● EXERCISE
Write out again, exactly, the lines below starting at the one with "What follows compares" and ending at the one with "was too small.**".

● DATA TO EXAMINE
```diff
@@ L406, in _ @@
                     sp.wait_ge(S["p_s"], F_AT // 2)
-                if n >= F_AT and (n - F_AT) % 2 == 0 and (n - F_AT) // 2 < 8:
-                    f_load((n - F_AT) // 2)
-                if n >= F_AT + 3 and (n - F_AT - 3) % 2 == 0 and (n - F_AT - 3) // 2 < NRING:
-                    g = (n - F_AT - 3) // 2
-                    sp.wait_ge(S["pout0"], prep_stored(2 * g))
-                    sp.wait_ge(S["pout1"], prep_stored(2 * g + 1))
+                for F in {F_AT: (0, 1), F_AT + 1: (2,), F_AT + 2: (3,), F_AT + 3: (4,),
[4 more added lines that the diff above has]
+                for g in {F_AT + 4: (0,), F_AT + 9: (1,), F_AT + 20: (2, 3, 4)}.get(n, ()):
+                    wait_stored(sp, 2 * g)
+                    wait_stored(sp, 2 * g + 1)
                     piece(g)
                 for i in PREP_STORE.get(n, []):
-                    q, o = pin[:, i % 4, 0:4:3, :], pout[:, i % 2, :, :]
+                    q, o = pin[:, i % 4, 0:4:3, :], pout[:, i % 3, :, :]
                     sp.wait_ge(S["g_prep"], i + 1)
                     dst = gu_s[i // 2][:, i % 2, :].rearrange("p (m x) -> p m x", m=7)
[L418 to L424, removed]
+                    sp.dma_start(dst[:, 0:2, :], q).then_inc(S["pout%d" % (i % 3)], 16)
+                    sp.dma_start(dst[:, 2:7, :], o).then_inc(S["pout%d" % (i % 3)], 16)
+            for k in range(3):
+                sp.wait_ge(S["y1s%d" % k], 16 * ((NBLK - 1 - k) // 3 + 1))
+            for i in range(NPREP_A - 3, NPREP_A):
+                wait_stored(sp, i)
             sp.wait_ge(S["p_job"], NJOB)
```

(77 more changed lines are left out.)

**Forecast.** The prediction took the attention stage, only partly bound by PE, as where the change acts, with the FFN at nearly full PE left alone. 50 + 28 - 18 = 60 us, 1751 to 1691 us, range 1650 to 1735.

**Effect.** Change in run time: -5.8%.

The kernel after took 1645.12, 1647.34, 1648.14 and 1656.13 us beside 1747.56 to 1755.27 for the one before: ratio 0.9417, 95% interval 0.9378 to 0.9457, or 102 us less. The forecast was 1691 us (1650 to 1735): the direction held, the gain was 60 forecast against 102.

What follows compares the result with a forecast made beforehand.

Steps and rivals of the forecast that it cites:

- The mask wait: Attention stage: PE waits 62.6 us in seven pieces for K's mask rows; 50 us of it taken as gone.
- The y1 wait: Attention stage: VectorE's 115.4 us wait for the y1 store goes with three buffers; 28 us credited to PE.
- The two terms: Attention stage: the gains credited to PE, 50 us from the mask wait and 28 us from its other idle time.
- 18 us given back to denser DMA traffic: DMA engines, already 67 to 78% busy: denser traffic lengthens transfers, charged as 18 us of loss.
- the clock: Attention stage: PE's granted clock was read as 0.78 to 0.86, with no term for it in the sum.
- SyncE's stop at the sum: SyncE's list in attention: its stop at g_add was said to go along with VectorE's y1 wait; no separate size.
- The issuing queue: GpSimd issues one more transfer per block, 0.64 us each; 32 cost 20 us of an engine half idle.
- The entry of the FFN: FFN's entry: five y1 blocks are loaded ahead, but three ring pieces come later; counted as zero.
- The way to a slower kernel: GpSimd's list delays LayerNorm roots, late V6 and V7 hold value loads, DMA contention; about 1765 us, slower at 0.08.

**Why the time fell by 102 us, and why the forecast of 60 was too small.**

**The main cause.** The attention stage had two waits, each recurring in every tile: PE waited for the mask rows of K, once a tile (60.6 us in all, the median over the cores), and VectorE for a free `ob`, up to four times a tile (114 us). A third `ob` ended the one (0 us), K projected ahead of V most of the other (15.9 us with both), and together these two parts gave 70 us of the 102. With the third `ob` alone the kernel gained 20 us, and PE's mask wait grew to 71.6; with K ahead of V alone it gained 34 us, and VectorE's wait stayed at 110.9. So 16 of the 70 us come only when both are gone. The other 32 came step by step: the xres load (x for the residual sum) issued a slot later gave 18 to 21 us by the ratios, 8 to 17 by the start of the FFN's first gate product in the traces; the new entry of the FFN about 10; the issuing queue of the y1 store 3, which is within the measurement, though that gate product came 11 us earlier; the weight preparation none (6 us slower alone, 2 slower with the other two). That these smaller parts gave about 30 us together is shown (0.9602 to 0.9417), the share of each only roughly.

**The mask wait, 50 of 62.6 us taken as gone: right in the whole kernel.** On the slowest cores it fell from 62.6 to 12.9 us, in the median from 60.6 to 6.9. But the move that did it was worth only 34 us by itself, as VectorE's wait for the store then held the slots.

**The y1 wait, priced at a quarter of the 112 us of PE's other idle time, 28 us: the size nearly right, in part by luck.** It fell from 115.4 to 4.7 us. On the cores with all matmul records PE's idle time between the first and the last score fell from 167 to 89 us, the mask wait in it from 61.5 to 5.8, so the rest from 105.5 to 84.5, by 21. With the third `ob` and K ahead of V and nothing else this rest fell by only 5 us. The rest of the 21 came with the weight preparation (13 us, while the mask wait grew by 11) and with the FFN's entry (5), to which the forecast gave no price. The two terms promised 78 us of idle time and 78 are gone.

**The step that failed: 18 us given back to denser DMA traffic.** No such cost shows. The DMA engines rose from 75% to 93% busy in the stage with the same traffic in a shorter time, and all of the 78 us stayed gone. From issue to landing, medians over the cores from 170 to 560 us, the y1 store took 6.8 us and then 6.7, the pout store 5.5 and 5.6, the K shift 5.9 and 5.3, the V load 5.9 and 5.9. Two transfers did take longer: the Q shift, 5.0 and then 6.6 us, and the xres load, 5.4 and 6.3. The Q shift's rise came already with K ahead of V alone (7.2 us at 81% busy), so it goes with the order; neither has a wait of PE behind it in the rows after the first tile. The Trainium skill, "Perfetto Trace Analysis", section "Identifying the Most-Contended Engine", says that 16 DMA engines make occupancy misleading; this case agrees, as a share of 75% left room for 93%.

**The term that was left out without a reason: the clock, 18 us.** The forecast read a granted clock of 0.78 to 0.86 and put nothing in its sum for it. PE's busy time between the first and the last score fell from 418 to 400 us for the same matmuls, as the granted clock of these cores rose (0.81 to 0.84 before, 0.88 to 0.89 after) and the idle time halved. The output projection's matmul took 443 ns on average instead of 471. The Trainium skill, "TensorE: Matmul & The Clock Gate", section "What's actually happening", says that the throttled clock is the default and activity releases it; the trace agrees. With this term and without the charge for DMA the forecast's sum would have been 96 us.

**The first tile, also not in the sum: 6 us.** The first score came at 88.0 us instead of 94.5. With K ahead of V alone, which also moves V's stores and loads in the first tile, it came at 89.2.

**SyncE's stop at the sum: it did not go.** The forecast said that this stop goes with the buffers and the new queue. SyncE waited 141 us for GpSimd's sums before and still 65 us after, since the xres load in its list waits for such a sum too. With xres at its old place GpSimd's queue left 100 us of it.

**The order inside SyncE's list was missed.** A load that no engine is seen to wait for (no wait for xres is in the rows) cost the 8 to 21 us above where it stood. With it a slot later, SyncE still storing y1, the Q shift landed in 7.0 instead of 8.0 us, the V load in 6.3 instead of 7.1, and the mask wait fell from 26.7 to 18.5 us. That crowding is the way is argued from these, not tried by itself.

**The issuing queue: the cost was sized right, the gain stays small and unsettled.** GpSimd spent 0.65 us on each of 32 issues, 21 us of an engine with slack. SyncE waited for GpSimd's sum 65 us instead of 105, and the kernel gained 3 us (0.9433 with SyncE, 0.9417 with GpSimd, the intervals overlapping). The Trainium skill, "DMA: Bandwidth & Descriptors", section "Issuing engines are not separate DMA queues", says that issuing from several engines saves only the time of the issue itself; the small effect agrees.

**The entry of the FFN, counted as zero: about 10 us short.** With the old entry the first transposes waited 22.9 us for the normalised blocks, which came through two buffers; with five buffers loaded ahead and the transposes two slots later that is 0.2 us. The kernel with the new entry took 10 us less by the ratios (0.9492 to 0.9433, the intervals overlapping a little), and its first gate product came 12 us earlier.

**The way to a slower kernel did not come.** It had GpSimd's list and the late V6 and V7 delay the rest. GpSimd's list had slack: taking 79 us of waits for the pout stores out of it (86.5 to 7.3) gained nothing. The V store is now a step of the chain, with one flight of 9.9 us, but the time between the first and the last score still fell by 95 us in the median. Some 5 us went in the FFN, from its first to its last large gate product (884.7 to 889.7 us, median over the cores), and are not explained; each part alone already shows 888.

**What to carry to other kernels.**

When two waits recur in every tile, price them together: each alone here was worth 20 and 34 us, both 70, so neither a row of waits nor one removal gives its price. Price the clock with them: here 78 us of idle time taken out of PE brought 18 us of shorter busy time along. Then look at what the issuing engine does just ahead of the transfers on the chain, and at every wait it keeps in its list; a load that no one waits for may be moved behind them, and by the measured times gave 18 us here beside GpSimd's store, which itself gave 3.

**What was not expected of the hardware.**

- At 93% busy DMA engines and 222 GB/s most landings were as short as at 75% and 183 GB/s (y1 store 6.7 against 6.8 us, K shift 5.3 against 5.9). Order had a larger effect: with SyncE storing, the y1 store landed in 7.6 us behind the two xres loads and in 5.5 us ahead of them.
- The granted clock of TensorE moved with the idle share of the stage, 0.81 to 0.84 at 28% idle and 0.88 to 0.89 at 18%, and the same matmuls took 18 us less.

...

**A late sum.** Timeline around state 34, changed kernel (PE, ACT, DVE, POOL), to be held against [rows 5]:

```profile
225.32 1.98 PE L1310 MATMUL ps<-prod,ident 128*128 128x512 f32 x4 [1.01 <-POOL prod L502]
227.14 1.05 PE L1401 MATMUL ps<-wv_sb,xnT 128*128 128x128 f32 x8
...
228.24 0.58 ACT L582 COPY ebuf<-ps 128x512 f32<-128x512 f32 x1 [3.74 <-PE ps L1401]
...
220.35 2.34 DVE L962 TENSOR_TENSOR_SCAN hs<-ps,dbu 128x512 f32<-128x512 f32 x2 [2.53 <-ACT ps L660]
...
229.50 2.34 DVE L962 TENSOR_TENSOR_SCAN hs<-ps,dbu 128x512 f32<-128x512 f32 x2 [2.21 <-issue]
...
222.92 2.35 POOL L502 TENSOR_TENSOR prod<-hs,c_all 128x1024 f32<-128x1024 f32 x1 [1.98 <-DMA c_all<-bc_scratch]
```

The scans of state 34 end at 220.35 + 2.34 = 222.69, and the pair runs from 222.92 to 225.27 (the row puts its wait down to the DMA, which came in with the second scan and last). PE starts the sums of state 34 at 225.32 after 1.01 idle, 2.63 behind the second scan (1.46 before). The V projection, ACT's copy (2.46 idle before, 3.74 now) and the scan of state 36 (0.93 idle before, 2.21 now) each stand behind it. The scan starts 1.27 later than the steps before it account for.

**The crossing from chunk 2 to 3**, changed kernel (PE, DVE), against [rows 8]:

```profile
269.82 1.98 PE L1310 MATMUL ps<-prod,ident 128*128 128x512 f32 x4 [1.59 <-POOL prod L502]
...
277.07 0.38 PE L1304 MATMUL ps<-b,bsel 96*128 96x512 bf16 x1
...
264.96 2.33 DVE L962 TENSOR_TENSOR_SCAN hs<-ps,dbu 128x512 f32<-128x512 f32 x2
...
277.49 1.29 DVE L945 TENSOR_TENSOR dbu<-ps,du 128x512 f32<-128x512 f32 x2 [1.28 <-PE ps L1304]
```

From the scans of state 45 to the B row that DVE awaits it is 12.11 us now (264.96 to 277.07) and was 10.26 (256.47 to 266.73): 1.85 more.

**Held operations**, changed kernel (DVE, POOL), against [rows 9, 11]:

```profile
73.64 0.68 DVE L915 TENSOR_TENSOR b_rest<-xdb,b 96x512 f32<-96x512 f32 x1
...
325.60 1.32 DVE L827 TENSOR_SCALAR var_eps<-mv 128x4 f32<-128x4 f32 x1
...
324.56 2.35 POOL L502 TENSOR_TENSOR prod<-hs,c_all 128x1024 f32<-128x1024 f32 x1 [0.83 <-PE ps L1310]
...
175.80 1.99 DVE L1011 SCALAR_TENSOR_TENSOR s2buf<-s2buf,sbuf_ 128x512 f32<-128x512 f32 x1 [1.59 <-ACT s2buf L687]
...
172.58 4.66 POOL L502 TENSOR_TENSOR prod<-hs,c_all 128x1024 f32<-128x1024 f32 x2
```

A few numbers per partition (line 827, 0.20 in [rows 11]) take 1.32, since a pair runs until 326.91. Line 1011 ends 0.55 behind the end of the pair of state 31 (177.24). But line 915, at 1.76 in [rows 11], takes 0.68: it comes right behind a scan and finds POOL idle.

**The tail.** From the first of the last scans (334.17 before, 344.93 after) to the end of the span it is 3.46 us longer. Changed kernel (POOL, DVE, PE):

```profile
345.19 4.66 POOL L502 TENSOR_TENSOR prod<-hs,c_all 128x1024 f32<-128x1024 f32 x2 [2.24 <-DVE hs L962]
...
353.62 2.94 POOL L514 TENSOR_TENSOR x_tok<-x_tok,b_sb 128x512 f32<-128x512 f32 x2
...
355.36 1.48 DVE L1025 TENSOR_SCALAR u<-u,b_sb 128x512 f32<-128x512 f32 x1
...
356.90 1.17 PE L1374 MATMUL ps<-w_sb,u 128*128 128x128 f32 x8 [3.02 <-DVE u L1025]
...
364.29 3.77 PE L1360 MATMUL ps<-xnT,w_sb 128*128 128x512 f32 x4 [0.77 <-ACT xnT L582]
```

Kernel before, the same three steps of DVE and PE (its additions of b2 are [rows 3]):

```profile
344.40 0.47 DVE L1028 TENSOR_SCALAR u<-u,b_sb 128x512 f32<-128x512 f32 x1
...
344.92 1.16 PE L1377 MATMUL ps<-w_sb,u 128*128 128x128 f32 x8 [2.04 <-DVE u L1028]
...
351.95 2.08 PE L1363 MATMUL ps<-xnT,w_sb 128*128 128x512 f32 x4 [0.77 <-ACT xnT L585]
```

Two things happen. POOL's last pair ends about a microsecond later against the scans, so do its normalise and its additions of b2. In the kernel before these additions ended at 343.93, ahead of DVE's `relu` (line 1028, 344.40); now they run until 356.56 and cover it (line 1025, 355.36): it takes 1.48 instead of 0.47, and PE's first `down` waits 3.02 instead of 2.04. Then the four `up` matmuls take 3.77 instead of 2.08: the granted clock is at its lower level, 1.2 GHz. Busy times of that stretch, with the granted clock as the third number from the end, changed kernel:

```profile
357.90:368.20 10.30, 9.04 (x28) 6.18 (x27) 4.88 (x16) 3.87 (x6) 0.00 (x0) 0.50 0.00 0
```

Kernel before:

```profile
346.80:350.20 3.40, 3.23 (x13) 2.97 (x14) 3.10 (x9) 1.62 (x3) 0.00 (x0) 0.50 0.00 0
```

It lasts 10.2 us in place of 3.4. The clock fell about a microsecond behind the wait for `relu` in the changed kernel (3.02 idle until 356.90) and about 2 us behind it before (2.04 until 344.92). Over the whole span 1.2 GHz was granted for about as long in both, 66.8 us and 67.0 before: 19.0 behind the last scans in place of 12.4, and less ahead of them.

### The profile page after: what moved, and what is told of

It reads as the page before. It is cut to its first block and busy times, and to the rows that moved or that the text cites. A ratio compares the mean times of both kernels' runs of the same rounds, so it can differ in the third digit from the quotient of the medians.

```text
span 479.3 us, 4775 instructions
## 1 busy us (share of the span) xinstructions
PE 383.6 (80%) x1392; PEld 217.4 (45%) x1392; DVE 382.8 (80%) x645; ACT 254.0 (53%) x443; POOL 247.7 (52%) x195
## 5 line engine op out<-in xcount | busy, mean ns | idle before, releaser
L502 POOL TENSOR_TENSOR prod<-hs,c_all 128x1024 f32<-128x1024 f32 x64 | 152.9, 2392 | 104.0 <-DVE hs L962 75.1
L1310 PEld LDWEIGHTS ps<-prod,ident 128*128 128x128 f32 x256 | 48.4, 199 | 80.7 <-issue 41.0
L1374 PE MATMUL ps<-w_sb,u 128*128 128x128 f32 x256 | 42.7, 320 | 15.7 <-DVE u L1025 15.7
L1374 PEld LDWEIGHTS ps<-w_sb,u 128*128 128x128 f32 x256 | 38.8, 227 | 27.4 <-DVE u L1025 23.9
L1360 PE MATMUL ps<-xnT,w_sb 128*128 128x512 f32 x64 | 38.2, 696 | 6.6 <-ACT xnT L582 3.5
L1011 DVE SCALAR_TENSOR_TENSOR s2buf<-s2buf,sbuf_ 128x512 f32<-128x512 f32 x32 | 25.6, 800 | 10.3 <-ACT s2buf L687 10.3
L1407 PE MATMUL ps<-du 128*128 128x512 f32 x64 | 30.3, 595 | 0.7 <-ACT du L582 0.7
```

● TASK ANSWER
What follows compares the result with a forecast made beforehand.

Steps and rivals of the forecast that it cites:

- The mask wait: Attention stage: PE waits 62.6 us in seven pieces for K's mask rows; 50 us of it taken as gone.
- The y1 wait: Attention stage: VectorE's 115.4 us wait for the y1 store goes with three buffers; 28 us credited to PE.
- The two terms: Attention stage: the gains credited to PE, 50 us from the mask wait and 28 us from its other idle time.
- 18 us given back to denser DMA traffic: DMA engines, already 67 to 78% busy: denser traffic lengthens transfers, charged as 18 us of loss.
- the clock: Attention stage: PE's granted clock was read as 0.78 to 0.86, with no term for it in the sum.
- SyncE's stop at the sum: SyncE's list in attention: its stop at g_add was said to go along with VectorE's y1 wait; no separate size.
- The issuing queue: GpSimd issues one more transfer per block, 0.64 us each; 32 cost 20 us of an engine half idle.
- The entry of the FFN: FFN's entry: five y1 blocks are loaded ahead, but three ring pieces come later; counted as zero.
- The way to a slower kernel: GpSimd's list delays LayerNorm roots, late V6 and V7 hold value loads, DMA contention; about 1765 us, slower at 0.08.

**Why the time fell by 102 us, and why the forecast of 60 was too small.**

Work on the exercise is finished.